Lebak – Jalan penghubung antara Desa Parung Panjang dan Cisarap di Kecamatan Wanasalam, Kabupaten Lebak dibiarkan longsor tanpa perbaikan selama 2 tahun terakhir. Akibatnya, arus lalu lintas dari arah di dua desa tersebut lumpuh total. Warga pun diimbau mencari jalan alternatif lain.

 

Informasi diperoleh, longsornya jalan desa tersebut lantaran ambrolnya saluran irigasi sekunder milik Pemerintah Provinsi Banten yang juga tak kunjung diperbaiki, sehingga menyebabkan masyarakat Kampung Pasir Guha dan Kampung Badong, desa Parung Panjang terisolir.

“Irigasi itu juga mampu mengairi sekitar 300 hektar pesawahan. Namun, sudah 2 tahun ini tidak berjalan karena ambrol,” kata anggota komisi II DPRD Lebak, Agus Hermawan kepada Banten Hits, Senin (31/7/2017).

BACA :  Hari Ini, 450 Calhaj Asal Pandeglang Diberangkatkan

Politisi partai PKS ini mengaku prihatin beberapa daerah pilihnya kerap luput dari perhatian pemerintah daerah maupun pemerintah Provinsi, padahal Kecamatan Wanasalam termasuk kedalam salah satu daerah yang menopang suksesnya swasembada pangan di Kabupaten Lebak.
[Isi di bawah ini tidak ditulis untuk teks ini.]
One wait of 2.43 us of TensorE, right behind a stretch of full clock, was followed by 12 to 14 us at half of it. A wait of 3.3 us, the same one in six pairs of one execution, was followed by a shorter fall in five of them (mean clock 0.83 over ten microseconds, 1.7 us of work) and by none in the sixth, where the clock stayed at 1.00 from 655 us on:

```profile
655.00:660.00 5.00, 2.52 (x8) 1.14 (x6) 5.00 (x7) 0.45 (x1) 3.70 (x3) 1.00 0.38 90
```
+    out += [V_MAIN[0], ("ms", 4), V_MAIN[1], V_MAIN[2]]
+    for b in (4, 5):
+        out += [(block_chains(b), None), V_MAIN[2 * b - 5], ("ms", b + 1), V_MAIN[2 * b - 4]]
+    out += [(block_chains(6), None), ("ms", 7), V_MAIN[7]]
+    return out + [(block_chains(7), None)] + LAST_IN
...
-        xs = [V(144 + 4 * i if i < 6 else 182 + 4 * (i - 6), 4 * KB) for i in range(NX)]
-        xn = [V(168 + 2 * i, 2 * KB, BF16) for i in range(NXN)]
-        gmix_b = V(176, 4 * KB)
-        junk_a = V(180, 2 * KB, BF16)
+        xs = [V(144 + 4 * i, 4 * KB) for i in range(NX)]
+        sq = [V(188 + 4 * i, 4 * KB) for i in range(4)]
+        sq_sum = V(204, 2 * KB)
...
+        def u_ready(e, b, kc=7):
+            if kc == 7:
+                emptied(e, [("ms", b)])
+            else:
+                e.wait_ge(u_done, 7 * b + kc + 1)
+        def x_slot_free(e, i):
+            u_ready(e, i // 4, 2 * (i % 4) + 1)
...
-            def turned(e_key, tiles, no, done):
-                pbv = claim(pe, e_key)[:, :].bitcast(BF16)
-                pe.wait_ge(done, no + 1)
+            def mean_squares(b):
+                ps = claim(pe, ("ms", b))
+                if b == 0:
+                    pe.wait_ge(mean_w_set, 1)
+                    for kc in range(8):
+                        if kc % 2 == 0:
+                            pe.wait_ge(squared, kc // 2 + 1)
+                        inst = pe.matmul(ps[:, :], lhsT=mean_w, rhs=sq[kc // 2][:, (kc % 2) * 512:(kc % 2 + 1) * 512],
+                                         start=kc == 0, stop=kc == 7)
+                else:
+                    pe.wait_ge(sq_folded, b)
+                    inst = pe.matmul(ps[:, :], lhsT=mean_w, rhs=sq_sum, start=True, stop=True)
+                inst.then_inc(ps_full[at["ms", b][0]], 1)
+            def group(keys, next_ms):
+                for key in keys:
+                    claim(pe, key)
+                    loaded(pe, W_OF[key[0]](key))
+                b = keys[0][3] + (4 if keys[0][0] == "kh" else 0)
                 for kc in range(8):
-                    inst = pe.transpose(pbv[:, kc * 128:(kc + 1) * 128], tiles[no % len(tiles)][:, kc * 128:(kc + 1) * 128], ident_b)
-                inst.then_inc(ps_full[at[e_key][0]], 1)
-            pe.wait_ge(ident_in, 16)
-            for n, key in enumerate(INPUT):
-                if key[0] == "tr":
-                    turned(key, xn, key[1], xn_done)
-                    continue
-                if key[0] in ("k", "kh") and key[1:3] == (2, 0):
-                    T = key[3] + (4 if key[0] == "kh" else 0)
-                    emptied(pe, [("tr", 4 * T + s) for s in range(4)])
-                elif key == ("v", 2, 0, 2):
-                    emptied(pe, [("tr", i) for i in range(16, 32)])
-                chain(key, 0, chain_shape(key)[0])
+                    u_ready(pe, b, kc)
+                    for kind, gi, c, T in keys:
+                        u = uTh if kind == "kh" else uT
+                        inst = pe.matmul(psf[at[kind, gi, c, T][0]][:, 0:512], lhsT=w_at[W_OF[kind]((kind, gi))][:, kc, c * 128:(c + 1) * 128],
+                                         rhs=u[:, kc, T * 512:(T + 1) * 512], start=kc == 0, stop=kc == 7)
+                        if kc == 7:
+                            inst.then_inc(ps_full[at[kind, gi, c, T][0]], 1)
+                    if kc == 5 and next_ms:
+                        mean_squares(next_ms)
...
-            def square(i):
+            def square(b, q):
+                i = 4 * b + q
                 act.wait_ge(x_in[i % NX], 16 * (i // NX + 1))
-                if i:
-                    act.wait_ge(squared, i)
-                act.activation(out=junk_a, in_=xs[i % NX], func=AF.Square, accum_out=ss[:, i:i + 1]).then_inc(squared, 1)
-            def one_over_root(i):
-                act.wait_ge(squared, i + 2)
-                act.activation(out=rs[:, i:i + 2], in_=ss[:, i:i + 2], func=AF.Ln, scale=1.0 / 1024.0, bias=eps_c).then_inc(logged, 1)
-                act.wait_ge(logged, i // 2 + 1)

“Sudah irigasi ambrol sekarang Jalan juga ambrol, masyarakat sudah benar-benar kesulitan untuk beraktifitas,” ujar wakil rakyat daerah pilih 5 ini.

Akibatnya, masyarakat di dua desa tersebut mengaku kesulitan ketika akan berpergian ke pusat pemerintahan desa maupun pemerintah kecamatan, lantaran kondisi jalan yang benar-bemar tidak bisa dilalui kendaraan baik roda dua maupun roda empat.

“Selain itu kontur jalannya juga masih tanah merah sehingga melengkapi penderitaan masyarakat,” tutur Agus.

BACA :  Pemkab Tangerang akan Bangun Media Center

Agus berharap, pemerintah Kabupaten Lebak bisa memperhatikan akses jalan poros desa di daerah tersebut meskipun saat ini setiap desa sudah dibekali anggaran yang sudah luar biasa.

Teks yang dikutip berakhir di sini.